Am Ende des Bandes stehen Überlegungen von Heiner Wilharm, der die einleitenden Bemerkungen von Reinalter und Vovelle aufgreift und das Verhältnis von Revolution und Moderne unter dem Eindruck der Kritik der Postmoderne reflektiert. Wilharm stellt zentrale Fragen nach den Bedingungen der Produktion sinnstiftenden Wissens über das Projekt der Moderne. Gleichzeitig fragt er nach den Konsequenzen radikaler postmoderner Kritik für die Wissensproduktion und die politische Verantwortung der beteiligten Wissenschaftler.

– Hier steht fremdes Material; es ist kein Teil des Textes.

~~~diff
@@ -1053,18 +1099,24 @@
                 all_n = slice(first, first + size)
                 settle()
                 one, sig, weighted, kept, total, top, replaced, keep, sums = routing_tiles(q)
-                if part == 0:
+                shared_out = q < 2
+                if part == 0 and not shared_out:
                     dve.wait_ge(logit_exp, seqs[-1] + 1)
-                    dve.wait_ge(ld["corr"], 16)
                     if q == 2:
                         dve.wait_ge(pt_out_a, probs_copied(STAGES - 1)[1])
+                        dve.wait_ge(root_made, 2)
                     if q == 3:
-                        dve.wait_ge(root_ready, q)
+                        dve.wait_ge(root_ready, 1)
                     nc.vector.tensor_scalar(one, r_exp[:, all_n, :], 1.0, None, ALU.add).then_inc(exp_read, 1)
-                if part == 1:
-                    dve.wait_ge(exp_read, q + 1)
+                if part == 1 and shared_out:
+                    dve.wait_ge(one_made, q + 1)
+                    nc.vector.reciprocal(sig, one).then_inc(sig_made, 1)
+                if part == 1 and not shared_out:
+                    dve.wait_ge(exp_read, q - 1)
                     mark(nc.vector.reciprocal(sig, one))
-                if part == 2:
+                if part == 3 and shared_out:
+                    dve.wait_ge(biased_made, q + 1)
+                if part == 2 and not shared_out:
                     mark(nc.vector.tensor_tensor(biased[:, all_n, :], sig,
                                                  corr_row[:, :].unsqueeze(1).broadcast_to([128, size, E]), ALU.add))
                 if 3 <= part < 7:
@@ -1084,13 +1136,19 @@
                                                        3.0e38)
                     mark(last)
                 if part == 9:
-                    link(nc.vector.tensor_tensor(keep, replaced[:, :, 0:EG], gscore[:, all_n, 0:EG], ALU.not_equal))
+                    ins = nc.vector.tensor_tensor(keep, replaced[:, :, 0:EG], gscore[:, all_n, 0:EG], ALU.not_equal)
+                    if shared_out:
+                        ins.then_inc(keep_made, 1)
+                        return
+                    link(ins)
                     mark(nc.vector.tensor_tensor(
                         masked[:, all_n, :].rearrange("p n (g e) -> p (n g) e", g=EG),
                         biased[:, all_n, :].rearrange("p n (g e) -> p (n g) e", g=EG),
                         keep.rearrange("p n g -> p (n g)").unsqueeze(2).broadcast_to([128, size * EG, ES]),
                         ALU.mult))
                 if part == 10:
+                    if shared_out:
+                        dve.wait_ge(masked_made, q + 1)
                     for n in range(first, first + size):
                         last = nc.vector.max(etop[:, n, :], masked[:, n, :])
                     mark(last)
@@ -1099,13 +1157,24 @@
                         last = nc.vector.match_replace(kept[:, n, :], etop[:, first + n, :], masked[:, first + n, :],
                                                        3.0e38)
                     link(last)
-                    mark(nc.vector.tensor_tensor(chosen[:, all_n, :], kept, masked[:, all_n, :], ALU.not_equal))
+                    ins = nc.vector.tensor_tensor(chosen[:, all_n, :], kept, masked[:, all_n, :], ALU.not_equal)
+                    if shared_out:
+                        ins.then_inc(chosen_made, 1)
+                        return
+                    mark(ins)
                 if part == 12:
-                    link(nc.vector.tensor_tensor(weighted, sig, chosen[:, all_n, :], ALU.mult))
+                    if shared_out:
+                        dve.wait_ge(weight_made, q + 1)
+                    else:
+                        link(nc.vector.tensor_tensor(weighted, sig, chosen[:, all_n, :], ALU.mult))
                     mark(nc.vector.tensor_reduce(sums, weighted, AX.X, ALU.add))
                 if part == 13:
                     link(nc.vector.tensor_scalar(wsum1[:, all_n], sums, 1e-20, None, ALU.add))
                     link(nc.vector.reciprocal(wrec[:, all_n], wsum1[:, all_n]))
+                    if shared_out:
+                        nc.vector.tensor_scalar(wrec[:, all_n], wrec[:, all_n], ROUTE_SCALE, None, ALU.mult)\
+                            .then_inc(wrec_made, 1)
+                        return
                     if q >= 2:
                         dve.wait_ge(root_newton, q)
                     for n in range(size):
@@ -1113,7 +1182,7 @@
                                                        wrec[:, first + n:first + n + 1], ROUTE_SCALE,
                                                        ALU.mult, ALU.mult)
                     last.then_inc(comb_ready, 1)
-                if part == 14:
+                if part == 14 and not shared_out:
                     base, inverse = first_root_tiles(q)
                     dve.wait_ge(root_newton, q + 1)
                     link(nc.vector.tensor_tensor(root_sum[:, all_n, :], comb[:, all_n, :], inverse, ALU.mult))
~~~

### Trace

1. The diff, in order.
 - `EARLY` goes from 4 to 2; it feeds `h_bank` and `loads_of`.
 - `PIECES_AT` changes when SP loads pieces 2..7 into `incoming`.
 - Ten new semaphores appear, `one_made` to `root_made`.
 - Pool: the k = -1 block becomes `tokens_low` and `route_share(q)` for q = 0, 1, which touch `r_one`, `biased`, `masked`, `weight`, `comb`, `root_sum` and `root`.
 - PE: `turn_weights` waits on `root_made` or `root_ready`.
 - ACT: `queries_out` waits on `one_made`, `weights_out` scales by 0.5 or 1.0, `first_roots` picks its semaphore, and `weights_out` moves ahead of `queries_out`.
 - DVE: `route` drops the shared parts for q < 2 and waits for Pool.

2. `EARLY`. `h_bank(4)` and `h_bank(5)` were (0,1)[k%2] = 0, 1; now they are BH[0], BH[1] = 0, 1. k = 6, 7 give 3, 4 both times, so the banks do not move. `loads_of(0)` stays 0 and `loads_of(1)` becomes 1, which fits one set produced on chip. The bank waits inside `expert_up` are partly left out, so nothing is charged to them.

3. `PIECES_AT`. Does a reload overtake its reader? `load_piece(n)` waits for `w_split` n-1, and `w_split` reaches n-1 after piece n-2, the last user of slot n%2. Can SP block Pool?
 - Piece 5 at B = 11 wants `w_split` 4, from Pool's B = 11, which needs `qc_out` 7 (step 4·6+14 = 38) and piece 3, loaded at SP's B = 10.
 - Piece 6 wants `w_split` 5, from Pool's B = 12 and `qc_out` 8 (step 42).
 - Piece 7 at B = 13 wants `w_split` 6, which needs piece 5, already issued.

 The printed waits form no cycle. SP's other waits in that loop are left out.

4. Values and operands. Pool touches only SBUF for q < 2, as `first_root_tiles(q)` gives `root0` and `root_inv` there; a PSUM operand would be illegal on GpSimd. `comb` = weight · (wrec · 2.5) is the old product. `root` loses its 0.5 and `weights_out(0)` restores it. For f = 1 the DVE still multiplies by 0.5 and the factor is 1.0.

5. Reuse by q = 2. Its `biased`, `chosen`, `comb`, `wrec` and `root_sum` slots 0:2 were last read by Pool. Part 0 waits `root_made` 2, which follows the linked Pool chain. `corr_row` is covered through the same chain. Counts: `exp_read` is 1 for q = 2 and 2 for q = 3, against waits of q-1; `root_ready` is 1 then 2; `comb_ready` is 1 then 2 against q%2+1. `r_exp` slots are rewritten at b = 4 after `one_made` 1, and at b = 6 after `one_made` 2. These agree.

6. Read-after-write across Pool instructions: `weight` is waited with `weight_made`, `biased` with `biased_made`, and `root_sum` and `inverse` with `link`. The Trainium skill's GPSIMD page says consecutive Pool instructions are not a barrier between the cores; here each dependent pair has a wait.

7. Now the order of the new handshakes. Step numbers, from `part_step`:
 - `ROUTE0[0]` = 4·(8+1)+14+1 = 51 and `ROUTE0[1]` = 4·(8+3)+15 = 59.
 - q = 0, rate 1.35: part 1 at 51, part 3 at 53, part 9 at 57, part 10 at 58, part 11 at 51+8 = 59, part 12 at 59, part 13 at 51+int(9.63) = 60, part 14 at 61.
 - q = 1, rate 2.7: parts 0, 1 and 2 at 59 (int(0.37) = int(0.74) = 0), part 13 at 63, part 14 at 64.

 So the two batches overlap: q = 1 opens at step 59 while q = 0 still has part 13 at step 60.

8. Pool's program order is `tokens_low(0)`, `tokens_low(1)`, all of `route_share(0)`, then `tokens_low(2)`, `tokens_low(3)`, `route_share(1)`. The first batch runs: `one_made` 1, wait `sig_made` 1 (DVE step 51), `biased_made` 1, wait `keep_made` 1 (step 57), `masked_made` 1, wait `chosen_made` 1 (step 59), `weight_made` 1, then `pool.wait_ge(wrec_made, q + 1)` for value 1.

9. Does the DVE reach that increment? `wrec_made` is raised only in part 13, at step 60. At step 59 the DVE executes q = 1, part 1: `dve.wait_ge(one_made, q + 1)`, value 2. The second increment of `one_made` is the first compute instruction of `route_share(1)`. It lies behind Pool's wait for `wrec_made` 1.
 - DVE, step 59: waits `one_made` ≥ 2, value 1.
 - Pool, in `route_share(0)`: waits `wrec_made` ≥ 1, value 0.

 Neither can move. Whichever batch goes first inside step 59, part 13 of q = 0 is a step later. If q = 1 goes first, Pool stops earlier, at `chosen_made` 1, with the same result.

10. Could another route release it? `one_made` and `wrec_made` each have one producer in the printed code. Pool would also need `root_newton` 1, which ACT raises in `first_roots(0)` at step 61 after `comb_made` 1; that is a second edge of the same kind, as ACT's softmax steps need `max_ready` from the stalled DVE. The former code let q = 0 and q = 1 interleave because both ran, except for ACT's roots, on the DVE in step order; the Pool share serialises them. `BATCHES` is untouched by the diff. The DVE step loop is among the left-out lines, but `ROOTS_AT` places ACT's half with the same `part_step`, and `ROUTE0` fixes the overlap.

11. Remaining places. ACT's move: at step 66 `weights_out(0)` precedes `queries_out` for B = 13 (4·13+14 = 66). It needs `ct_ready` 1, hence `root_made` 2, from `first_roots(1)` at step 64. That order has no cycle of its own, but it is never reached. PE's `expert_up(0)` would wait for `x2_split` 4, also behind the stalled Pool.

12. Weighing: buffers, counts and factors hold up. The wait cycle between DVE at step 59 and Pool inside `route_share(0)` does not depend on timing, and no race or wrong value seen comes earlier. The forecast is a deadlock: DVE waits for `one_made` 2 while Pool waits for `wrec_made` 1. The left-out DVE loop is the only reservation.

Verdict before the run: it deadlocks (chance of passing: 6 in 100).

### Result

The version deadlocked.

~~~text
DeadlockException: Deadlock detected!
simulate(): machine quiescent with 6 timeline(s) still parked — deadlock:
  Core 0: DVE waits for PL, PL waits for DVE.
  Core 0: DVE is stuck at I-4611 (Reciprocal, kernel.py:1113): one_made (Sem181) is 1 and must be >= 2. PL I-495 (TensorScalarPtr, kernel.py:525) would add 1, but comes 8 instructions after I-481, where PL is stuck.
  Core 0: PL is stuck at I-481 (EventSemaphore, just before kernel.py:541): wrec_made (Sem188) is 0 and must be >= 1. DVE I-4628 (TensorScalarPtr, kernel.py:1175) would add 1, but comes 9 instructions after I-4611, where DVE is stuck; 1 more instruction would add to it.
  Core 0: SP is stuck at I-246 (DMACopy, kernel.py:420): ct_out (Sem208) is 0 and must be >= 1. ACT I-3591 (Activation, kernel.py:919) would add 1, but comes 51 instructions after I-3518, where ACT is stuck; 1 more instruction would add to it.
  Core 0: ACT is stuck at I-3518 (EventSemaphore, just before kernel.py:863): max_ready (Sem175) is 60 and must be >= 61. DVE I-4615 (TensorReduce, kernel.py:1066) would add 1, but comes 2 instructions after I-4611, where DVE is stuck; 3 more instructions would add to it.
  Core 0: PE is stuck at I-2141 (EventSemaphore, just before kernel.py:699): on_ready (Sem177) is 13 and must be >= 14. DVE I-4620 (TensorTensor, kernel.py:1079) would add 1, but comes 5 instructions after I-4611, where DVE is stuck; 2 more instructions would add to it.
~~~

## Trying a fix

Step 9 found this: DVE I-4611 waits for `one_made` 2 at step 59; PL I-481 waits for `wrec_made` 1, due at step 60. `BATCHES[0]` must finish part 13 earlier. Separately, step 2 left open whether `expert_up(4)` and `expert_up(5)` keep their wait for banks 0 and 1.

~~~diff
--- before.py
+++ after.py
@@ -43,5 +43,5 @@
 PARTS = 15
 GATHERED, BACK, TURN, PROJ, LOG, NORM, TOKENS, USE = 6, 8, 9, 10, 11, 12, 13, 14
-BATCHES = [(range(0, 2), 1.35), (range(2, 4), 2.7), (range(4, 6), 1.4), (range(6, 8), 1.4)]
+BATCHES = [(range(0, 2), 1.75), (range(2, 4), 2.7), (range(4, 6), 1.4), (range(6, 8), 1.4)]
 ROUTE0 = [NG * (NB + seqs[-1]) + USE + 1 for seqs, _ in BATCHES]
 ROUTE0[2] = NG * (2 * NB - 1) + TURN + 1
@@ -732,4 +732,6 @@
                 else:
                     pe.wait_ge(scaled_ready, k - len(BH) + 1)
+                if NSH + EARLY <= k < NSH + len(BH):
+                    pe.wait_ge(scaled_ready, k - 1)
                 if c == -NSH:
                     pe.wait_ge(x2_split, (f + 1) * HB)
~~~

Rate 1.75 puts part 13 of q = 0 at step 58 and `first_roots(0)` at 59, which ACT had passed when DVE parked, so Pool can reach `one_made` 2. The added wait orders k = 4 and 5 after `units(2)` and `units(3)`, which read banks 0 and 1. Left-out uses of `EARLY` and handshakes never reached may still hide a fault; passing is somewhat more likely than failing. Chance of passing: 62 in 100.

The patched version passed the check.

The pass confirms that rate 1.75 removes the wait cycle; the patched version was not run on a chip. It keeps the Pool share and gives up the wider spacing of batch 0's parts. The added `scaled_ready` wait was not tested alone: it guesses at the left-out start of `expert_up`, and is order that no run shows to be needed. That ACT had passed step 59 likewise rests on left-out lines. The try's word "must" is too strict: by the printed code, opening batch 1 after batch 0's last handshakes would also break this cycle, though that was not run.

Es ist dem Herausgeber gelungen in einem breit angelegten Ländervergleich und in einer thematischen Vielfalt dem Verhältnis von Französischer Revolution und Moderne nachzuspüren. Die Schwierigkeiten der Gattung Sammelband, alle Beiträge zu einer thematisch stringenten Erzählung zu verknüpfen, werden dem aufmerksamen Leser freilich nicht entgehen. Zudem hätte die Wahl des Titels einen Bezug auf den von Ferenc Fehér herausgegebenen Sammelband „The French Revolution and the birth of modernity“ (Berkeley 1990) erwarten lassen, der eine Reihe interessanter thematischer Verknüpfungen gestattet hätte. Der vorliegende Sammelband gewinnt seinen besonderen Reiz aber in der Konfrontation unterschiedlicher historiografischer Zugänge auf das Projekt der Moderne, die mit anschaulichen Fallstudien zu den aufgeworfenen Fragestellungen verknüpft werden und in ihrem Ergebnis die Historiker der Moderne „jünger“ aussehen lassen als ihre postmodernen Kritiker meinen.